Using the flexibility of the Grammar of Graphics, custom displays such as Parallel Coordinate Charts, as shown below, can be created despite not being included as a first-class chart. Parallel Coordinates can be an effective way of visualizing multi-dimensional data on many parallel unaligned scales, allowing each dimension to be used as a positional dimension. The chart below depicts the relationships between eight features of diamonds data. This visualization technique can be scaled horizontally to add many additional features of the data, though the more distant two dimensions lay within the visual, the more difficult it is to derive their relationship.
The use of data visualization accelerates exploratory data analysis and enables communication of quantitative information to others. KX Analyst includes visualization tools designed to leverage the performance of kdb+ for non-developer analysts through the Visual Inspector, as well as q developers through the GG library.
In the next article, we will examine the kdb+ development environment and developer tools available in KX Analyst.
The data used in these examples is open source and publicly available from the following sources.

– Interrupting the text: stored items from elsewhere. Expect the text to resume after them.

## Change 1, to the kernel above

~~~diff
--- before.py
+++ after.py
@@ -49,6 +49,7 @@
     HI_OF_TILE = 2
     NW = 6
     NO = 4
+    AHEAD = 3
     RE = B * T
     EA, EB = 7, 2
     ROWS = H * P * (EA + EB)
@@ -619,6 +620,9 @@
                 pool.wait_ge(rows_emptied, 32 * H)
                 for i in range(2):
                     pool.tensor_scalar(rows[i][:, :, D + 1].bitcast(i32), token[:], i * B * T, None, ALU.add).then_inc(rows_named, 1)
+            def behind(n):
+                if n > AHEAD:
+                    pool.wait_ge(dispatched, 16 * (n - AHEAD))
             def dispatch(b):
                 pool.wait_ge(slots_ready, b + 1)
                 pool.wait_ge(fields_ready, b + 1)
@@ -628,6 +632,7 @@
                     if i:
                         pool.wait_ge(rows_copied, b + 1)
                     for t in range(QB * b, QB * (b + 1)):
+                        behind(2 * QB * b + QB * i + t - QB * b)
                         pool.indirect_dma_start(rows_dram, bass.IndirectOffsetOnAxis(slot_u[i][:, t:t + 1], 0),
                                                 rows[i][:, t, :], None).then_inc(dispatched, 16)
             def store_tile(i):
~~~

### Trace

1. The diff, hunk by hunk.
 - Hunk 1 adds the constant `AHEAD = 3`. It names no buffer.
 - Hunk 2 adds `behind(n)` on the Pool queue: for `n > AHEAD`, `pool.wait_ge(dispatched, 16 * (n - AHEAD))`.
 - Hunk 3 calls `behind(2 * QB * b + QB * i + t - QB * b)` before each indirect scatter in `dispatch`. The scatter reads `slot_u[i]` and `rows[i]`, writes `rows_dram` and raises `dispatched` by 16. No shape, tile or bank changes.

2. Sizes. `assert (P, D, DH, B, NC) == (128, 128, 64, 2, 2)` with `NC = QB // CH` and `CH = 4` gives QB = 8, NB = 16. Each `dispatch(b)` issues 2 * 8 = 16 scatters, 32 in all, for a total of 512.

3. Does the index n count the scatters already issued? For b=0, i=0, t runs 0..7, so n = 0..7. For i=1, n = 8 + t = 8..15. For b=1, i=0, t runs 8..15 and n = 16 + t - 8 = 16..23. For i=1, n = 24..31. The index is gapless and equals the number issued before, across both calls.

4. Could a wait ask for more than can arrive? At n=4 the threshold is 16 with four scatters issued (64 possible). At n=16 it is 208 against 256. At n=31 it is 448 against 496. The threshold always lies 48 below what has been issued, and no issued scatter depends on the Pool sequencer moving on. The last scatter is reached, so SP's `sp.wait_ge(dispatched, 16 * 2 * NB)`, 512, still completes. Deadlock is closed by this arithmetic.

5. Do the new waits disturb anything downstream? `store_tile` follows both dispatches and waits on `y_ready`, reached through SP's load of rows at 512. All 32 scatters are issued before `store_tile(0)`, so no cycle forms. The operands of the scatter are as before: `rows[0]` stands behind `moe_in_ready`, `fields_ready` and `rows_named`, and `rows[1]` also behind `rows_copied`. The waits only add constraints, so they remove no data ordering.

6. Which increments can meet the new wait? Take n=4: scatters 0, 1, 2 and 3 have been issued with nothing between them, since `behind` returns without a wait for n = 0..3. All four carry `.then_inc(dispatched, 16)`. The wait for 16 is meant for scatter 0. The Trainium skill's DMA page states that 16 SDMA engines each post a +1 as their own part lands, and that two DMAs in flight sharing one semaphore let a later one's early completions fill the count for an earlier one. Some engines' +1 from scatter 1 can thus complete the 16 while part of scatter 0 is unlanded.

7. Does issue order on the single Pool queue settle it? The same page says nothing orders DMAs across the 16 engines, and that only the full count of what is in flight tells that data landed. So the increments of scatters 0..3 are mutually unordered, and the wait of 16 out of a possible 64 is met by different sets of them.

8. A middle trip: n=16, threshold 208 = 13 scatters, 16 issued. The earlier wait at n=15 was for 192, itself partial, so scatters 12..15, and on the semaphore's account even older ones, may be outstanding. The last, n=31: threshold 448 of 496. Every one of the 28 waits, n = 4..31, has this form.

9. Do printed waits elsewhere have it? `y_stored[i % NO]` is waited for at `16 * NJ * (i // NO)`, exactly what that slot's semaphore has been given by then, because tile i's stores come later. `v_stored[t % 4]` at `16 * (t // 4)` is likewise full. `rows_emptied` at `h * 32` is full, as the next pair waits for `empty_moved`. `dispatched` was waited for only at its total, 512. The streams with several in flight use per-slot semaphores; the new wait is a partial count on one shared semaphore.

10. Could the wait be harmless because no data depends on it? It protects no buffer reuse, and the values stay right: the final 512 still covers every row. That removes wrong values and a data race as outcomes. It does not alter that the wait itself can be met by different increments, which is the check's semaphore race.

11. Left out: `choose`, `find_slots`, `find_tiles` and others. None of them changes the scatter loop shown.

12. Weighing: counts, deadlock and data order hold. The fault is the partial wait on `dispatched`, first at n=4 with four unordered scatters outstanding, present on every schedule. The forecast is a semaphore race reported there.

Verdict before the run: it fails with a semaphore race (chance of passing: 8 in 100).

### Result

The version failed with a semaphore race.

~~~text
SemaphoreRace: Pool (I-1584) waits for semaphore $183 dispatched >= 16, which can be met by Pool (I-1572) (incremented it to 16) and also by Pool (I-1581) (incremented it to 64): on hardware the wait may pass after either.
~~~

- Anscombe’s Quartet: https://gist.github.com/ericbusboom/b2ac1d366c005cd2ed8c
- TLC Trip Record Set: http://www.nyc.gov/html/tlc/html/about/trip_record_data.shtml
- NYC Weather: https://www.ncdc.noaa.gov/cdo-web/datasets/GHCND/locations/CITY:US360019/detail
- Map of the Market: https://github.com/atcemgil/notes/blob/master/fe588/sp500f.csv
- MACD: https://finance.yahoo.com/quote/AAPL/history?period1=1454302800&period2=1475294400&interval=1d&filter=history&frequency=1d
- Diamonds: https://github.com/implydata/datazoo/blob/master/diamonds.csv
William S. Cleveland; Robert McGill. (1984). Graphical Perception: Theory, Experimentation, and Application to the Development of Graphical Methods. Journal of the American Statistical Association, Vol. 79, No. 387, pp. 531-554.